TASK DESCRIPTION: Only the number should be given: how many lines below contain "against".

Stored records:
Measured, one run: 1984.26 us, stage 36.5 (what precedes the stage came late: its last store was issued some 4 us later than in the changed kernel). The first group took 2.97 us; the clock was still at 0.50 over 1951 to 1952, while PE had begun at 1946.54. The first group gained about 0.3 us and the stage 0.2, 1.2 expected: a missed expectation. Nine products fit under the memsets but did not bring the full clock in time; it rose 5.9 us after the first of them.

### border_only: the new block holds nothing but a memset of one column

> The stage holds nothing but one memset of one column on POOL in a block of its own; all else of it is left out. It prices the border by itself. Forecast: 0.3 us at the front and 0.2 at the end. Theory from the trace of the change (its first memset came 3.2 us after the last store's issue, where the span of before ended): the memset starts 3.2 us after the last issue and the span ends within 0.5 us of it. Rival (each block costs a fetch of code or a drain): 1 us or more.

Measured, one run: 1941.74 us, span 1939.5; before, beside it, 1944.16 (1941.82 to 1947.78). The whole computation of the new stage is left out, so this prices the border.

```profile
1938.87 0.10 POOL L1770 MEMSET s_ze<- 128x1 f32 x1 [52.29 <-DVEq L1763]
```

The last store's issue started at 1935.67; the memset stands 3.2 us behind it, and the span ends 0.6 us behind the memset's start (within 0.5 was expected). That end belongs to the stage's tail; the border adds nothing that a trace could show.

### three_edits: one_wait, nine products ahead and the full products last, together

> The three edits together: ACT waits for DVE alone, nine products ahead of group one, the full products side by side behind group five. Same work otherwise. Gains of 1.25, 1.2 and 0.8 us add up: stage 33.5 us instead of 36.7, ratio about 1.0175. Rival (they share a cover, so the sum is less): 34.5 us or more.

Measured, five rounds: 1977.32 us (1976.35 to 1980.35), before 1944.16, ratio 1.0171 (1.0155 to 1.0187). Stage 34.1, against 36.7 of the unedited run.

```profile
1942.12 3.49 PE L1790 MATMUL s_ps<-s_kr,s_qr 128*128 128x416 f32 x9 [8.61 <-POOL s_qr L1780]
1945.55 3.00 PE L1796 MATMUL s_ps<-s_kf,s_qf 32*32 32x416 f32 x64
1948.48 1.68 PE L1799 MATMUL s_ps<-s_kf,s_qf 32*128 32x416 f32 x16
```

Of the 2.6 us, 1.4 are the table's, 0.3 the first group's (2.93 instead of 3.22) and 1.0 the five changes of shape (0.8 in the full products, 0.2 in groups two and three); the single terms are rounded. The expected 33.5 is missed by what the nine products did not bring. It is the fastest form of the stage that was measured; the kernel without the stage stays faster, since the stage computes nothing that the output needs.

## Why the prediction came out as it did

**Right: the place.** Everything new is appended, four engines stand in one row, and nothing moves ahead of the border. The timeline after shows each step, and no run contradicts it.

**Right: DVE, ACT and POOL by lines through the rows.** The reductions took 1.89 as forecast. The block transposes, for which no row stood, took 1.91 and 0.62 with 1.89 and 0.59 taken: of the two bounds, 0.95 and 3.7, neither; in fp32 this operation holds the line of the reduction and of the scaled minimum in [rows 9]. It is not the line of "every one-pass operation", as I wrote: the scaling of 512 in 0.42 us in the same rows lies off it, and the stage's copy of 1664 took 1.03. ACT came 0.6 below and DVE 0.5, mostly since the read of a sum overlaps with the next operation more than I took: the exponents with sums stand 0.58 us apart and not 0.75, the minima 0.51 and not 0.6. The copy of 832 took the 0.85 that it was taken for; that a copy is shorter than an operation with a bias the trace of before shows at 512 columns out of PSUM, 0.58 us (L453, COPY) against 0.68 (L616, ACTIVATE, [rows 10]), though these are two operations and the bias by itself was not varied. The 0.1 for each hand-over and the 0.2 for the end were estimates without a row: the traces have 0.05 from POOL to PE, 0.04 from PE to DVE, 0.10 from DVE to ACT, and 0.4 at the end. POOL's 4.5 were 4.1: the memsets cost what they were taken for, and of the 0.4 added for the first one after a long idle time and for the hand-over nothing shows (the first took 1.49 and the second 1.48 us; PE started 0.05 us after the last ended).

YOUR RESPONSE: 2